Ahmadi Hamed, Lee Cheryl T
aOregon Health and Science University, Portland, Oregon bUniversity of Michigan, Ann Arbor, Michigan, USA.
Curr Opin Urol. 2015 Nov;25(6):562-9. doi: 10.1097/MOU.0000000000000228.
Patients who undergo radical cystectomy and urinary diversion experience a lengthy period of postoperative recovery from physical, functional, social, and emotional challenges that greatly impact health-related quality of life (HRQoL). These changes affect nearly all patients and must be reviewed in detail as part of the preoperative consultation. However, quantifying a patient's risk for altered HRQoL is imprecise, thus complicating the choice for urinary diversion.

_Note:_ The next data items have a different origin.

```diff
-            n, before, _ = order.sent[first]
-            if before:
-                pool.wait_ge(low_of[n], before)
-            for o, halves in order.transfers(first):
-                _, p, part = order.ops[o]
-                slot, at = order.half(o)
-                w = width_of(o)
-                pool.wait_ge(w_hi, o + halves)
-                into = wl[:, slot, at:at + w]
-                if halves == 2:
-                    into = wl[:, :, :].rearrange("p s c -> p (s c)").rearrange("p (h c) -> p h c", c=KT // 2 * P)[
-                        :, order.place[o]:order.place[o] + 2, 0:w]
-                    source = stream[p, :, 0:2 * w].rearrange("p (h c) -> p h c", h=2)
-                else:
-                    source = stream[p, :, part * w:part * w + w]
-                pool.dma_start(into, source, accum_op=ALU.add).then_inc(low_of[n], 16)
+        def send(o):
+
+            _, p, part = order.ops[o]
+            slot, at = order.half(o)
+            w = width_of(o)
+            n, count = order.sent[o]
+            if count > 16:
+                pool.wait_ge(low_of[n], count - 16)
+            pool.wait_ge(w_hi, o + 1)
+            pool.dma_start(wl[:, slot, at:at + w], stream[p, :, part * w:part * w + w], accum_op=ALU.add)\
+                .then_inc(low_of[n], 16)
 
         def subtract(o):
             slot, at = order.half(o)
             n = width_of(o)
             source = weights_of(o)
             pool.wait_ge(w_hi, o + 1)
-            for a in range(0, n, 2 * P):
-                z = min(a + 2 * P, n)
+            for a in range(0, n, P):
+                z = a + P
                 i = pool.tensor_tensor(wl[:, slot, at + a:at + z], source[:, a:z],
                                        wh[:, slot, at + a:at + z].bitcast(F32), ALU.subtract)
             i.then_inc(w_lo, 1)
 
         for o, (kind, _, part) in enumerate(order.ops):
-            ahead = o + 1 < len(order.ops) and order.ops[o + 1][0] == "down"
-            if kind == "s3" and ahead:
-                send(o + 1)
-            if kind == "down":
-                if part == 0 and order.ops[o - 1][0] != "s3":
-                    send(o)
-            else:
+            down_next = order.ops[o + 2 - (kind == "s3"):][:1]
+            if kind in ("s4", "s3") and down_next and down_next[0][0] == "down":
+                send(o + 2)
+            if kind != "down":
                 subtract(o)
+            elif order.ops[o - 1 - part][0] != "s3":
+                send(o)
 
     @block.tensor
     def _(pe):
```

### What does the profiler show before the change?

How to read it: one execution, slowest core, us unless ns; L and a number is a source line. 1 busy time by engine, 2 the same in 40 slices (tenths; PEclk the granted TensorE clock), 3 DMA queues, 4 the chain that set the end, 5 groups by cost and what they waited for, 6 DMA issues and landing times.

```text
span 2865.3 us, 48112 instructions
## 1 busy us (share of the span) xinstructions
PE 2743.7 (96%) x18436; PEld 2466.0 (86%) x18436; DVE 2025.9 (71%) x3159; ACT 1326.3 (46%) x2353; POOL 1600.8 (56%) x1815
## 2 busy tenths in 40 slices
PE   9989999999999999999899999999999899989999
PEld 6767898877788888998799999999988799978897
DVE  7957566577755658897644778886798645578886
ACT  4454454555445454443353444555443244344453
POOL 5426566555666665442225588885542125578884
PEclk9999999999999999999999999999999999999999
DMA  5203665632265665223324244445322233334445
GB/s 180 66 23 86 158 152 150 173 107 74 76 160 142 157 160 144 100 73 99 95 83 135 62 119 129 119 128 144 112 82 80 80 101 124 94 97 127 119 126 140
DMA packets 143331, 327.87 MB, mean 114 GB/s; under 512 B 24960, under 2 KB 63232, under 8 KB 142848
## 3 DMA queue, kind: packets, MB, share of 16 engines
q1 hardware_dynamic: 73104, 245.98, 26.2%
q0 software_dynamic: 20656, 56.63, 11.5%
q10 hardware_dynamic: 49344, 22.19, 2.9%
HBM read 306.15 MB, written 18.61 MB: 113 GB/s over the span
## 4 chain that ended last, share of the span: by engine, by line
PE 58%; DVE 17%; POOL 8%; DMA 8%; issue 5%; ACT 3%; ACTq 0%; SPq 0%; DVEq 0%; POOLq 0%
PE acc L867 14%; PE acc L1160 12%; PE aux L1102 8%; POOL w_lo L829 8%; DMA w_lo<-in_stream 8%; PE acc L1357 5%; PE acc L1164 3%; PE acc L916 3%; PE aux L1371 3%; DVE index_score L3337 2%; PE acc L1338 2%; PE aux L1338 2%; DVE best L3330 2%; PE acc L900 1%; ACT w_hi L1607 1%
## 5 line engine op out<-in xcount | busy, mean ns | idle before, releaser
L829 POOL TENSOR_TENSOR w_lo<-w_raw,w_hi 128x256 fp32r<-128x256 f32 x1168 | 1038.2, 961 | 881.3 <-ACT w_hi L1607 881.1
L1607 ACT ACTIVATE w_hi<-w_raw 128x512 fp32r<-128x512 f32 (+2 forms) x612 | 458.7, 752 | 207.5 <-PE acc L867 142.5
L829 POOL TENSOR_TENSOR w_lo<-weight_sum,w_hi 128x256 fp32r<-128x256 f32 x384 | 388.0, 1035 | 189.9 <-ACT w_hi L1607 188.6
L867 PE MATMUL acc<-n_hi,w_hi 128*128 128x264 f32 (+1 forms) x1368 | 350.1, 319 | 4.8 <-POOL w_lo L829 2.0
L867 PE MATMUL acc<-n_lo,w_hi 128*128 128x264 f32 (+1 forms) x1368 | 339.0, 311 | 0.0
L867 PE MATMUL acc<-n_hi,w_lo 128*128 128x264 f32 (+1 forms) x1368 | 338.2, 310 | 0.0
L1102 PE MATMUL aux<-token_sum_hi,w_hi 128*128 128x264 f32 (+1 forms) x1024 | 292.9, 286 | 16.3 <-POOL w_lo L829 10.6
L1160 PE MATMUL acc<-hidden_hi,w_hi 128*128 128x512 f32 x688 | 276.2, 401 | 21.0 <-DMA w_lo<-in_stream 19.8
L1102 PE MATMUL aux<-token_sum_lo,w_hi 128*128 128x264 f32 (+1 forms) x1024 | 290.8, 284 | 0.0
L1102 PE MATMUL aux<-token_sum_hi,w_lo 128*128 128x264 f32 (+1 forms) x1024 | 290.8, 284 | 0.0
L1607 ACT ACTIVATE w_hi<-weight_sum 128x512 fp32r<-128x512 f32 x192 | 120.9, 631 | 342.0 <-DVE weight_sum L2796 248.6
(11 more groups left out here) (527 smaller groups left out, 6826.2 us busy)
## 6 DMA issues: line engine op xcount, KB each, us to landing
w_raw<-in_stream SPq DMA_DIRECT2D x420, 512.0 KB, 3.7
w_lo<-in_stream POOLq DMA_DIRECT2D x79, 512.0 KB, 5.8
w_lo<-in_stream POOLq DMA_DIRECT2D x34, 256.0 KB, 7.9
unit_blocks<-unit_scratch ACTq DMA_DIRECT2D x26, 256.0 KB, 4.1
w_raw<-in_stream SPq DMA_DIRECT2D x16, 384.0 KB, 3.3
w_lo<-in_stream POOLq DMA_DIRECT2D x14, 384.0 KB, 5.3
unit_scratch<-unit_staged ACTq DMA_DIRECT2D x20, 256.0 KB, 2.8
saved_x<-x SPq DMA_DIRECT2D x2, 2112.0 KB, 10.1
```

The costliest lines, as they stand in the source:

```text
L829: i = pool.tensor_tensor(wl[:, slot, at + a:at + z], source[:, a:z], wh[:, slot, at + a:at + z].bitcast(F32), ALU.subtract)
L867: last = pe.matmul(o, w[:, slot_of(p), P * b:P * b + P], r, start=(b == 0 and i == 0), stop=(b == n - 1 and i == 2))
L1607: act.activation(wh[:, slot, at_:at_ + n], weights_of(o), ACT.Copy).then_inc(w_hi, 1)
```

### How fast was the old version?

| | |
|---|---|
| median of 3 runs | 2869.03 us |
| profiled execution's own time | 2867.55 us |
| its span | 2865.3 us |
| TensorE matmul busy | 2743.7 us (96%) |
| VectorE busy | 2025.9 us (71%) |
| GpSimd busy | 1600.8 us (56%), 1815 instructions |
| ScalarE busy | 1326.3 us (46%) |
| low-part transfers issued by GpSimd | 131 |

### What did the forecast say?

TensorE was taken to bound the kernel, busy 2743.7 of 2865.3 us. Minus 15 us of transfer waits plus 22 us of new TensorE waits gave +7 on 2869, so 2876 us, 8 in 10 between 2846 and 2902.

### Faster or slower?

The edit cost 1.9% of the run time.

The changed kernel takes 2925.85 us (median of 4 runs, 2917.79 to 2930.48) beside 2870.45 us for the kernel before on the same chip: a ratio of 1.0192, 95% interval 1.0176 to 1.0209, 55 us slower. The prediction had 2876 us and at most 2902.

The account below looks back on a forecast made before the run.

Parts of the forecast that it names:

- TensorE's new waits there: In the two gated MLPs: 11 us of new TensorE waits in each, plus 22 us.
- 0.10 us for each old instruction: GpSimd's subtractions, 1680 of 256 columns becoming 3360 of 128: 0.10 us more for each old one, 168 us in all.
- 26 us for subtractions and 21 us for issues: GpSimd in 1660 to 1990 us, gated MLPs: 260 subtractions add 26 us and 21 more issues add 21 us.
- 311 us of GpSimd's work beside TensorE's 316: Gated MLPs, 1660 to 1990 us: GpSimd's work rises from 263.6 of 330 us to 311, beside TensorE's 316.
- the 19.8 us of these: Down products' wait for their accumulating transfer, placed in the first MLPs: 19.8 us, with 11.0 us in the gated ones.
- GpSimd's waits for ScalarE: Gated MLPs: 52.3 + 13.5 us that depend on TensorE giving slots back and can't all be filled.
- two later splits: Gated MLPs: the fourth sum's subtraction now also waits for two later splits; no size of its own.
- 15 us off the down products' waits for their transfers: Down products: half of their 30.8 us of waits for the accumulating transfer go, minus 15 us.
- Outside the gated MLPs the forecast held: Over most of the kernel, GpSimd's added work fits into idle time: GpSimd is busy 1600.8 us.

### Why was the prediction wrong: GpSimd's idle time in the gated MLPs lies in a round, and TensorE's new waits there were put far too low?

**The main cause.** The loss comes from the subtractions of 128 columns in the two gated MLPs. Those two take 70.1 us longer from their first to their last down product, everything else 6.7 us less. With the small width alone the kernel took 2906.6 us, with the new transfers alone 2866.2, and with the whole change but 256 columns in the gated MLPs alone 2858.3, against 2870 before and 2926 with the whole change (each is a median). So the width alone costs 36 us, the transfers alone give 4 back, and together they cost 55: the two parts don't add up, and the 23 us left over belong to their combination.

A recent prospective study observed improved global health status and physical, role, and social functioning in patients treated with orthotopic neobladder diversion compared with patients treated with ileal conduit diversion. In contrast, robotic-assisted radical cystectomy does not improve patient quality of life (QoL) over open radical cystectomy within the first year of surgery. Enhanced recovery protocols improve immediate postoperative QoL but their effect on long-term QoL is uncertain.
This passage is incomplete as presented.